Stored items from a collection
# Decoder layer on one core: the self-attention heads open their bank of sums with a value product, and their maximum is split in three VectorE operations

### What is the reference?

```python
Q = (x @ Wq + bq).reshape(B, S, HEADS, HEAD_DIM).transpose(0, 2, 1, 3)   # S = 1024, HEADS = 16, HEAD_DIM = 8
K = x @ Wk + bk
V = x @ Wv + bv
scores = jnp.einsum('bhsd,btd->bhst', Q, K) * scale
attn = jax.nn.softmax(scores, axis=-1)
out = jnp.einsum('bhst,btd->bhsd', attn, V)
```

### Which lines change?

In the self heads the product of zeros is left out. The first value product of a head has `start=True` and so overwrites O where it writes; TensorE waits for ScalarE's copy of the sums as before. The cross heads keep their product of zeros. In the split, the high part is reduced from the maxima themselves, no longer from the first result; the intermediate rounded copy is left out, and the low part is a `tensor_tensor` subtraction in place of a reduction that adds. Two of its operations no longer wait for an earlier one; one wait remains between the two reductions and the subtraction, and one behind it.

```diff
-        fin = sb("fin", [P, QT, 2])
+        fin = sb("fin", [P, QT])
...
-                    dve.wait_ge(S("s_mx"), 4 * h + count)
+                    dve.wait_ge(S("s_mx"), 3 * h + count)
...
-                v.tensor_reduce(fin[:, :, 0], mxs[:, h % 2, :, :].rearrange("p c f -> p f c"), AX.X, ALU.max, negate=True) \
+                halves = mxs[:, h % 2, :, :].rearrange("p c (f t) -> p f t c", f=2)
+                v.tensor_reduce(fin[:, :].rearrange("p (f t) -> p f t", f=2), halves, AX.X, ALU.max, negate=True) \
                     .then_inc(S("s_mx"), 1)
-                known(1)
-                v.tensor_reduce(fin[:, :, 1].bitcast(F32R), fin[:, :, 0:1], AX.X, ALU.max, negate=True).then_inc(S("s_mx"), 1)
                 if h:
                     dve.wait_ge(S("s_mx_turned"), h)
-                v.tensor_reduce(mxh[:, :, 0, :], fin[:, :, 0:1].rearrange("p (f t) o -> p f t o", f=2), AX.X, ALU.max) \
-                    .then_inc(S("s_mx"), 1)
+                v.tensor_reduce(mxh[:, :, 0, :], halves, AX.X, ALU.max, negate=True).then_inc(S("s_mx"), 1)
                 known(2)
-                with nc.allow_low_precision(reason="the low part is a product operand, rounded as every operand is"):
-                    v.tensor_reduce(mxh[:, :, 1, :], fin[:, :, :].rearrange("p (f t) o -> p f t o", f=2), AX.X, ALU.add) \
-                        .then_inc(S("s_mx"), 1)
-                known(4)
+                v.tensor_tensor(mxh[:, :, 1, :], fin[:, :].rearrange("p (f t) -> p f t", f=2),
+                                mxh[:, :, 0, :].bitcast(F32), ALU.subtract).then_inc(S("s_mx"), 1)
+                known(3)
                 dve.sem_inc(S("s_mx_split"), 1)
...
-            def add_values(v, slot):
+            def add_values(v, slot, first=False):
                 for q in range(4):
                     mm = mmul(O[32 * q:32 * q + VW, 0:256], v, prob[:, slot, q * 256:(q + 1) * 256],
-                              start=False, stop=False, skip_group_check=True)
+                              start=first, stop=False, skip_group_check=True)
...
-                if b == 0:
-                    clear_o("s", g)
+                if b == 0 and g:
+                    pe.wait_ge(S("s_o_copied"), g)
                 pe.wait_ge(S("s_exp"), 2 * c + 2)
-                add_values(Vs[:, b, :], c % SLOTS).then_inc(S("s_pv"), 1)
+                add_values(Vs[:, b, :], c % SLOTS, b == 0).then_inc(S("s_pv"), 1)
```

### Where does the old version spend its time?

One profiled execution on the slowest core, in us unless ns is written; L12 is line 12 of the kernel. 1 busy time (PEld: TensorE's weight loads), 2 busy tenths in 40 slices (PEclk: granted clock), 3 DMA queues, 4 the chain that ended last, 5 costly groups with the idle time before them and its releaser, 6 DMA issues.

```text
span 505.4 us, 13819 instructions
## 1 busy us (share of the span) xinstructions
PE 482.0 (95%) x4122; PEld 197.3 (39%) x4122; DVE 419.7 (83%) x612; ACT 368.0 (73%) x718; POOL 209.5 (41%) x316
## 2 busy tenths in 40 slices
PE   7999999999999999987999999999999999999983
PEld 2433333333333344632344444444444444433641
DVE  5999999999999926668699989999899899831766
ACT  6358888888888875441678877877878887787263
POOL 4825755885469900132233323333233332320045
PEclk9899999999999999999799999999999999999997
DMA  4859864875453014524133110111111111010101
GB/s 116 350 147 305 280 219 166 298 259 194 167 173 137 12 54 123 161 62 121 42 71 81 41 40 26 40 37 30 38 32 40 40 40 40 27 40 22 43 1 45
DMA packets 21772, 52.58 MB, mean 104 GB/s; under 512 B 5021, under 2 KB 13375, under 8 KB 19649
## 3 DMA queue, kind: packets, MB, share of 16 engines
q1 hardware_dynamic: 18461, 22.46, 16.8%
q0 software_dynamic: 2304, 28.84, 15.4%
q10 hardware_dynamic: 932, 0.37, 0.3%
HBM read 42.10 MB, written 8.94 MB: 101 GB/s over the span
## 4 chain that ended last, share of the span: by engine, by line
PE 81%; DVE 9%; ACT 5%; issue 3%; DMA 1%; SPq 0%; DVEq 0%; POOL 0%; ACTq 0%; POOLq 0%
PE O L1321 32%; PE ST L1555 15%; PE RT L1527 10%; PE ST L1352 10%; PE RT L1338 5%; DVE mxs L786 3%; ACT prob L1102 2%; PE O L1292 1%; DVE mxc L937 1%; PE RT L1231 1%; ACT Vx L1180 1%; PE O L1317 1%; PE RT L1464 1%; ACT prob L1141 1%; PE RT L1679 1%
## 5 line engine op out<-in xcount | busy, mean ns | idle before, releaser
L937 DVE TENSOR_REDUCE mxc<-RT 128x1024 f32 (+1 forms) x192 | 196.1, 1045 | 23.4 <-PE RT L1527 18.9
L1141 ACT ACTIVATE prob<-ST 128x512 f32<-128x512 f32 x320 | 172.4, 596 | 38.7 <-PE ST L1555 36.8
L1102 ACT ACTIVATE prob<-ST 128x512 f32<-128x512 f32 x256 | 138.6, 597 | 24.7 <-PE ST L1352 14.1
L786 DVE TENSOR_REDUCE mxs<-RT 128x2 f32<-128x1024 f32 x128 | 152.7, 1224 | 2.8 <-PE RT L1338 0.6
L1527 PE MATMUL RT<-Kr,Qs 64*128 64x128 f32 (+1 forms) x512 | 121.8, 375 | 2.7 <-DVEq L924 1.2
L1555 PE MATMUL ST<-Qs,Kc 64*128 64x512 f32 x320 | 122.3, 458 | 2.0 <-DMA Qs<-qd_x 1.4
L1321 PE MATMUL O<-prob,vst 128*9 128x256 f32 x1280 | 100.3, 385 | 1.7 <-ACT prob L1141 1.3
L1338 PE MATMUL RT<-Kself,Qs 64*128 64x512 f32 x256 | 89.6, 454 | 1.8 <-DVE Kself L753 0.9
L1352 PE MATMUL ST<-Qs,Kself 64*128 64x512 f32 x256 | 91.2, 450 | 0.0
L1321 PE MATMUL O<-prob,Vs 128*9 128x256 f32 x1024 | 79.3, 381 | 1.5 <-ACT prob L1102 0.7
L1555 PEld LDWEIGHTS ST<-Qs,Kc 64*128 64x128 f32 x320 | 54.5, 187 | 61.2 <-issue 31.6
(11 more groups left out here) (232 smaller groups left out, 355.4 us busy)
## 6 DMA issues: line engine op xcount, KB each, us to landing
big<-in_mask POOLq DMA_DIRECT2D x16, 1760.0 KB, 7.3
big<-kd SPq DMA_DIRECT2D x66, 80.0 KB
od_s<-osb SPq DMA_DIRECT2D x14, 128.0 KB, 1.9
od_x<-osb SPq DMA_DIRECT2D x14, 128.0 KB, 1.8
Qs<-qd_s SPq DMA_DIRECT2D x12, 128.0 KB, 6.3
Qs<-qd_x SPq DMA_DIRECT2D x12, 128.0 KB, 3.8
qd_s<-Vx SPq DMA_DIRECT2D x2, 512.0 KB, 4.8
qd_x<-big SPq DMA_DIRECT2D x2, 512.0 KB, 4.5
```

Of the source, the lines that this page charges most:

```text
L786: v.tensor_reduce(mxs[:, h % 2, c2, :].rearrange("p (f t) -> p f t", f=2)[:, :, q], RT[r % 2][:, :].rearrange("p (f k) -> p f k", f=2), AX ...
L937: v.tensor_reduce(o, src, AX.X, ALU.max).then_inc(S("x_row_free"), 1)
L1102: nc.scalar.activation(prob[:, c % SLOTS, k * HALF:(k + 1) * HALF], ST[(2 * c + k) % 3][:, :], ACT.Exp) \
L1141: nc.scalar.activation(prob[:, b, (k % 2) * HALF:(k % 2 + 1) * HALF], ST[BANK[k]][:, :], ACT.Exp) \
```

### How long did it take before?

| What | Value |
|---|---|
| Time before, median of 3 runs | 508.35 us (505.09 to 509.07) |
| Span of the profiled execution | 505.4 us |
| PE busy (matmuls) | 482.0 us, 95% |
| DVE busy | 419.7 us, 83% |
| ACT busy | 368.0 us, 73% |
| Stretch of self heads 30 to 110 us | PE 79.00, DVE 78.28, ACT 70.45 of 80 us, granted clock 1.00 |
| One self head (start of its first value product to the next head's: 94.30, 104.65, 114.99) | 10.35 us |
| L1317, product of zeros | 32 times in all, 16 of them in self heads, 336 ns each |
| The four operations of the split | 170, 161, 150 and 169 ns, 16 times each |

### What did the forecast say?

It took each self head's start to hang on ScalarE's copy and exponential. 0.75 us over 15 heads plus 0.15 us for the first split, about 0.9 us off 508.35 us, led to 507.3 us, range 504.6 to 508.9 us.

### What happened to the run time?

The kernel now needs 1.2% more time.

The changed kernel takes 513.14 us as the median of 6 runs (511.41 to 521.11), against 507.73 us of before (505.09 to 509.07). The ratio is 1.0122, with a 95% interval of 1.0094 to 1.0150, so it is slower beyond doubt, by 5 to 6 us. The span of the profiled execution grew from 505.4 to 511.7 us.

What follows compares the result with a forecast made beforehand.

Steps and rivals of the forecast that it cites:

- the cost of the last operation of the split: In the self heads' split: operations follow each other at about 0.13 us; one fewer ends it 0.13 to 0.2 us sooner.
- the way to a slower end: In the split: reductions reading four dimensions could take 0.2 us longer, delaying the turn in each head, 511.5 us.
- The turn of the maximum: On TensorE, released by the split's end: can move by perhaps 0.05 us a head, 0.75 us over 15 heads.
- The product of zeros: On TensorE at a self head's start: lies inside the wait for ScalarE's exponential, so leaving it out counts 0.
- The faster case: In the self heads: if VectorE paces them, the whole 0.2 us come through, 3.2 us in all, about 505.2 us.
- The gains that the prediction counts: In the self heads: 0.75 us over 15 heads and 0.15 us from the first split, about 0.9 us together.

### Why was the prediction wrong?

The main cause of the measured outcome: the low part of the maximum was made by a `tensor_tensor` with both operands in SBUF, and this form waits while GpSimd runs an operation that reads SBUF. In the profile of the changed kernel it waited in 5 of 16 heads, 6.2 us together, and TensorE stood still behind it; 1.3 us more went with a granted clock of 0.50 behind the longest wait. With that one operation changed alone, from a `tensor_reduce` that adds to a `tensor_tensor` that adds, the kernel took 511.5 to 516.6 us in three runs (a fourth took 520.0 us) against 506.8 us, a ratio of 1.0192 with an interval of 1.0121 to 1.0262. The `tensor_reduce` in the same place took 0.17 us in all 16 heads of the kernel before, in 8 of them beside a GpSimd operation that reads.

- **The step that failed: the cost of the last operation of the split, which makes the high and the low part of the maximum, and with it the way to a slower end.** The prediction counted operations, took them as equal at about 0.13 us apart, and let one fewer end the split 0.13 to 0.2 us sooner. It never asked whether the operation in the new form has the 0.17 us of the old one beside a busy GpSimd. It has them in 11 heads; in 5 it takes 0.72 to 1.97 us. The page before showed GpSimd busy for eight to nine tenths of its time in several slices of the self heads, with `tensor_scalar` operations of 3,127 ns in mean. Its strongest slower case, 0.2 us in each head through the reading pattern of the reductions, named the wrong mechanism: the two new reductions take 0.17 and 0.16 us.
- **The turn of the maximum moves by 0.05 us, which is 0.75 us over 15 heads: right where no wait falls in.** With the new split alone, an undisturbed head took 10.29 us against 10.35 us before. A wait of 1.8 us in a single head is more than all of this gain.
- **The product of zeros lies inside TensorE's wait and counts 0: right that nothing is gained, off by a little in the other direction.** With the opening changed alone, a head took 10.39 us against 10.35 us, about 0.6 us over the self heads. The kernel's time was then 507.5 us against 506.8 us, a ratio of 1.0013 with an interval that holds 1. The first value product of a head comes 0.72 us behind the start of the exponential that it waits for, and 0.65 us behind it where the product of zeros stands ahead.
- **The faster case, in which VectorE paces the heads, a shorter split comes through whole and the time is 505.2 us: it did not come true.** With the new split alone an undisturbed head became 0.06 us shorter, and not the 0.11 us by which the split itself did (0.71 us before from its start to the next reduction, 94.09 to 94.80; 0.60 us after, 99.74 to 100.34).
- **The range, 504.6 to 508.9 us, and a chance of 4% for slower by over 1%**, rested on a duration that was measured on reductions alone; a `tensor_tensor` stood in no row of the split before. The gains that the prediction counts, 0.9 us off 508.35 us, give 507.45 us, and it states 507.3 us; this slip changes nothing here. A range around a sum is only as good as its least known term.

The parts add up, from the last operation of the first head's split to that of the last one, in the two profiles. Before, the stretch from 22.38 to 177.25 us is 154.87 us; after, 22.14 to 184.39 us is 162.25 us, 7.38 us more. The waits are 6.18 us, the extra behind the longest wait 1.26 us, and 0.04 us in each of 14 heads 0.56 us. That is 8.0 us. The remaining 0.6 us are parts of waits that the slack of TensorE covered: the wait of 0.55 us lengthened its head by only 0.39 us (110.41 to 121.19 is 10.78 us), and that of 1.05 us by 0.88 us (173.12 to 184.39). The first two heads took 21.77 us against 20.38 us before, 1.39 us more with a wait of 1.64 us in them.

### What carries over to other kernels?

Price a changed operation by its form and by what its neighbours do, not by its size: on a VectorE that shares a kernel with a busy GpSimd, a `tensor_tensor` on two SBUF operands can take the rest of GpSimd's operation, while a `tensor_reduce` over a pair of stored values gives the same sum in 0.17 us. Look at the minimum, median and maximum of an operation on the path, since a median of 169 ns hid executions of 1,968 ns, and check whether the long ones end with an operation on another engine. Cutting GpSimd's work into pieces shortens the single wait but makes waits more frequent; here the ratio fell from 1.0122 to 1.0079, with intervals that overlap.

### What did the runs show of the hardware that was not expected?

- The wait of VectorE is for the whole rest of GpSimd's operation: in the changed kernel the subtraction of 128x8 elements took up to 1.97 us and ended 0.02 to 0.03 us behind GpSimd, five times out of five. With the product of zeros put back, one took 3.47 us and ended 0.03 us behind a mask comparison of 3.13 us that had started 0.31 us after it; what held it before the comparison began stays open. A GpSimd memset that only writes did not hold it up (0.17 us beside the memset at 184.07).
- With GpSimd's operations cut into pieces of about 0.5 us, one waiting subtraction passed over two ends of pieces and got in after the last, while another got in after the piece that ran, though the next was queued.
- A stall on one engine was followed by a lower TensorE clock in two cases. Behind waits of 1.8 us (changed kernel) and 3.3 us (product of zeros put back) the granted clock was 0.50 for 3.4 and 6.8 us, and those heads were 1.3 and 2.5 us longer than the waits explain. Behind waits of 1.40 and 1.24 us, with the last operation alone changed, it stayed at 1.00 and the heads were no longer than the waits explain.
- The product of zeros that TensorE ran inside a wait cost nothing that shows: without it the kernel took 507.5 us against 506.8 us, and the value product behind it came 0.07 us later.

Your instructions:
Extract from the records above the lines from the one containing "What follows compares" to the one containing "### Why was the prediction wrong?", both lines included, exactly as they appear and with nothing else.

Finished task:
What follows compares the result with a forecast made beforehand.

Steps and rivals of the forecast that it cites:

- the cost of the last operation of the split: In the self heads' split: operations follow each other at about 0.13 us; one fewer ends it 0.13 to 0.2 us sooner.
- the way to a slower end: In the split: reductions reading four dimensions could take 0.2 us longer, delaying the turn in each head, 511.5 us.
- The turn of the maximum: On TensorE, released by the split's end: can move by perhaps 0.05 us a head, 0.75 us over 15 heads.
- The product of zeros: On TensorE at a self head's start: lies inside the wait for ScalarE's exponential, so leaving it out counts 0.
- The faster case: In the self heads: if VectorE paces them, the whole 0.2 us come through, 3.2 us in all, about 505.2 us.
- The gains that the prediction counts: In the self heads: 0.75 us over 15 heads and 0.15 us from the first split, about 0.9 us together.

### Why was the prediction wrong?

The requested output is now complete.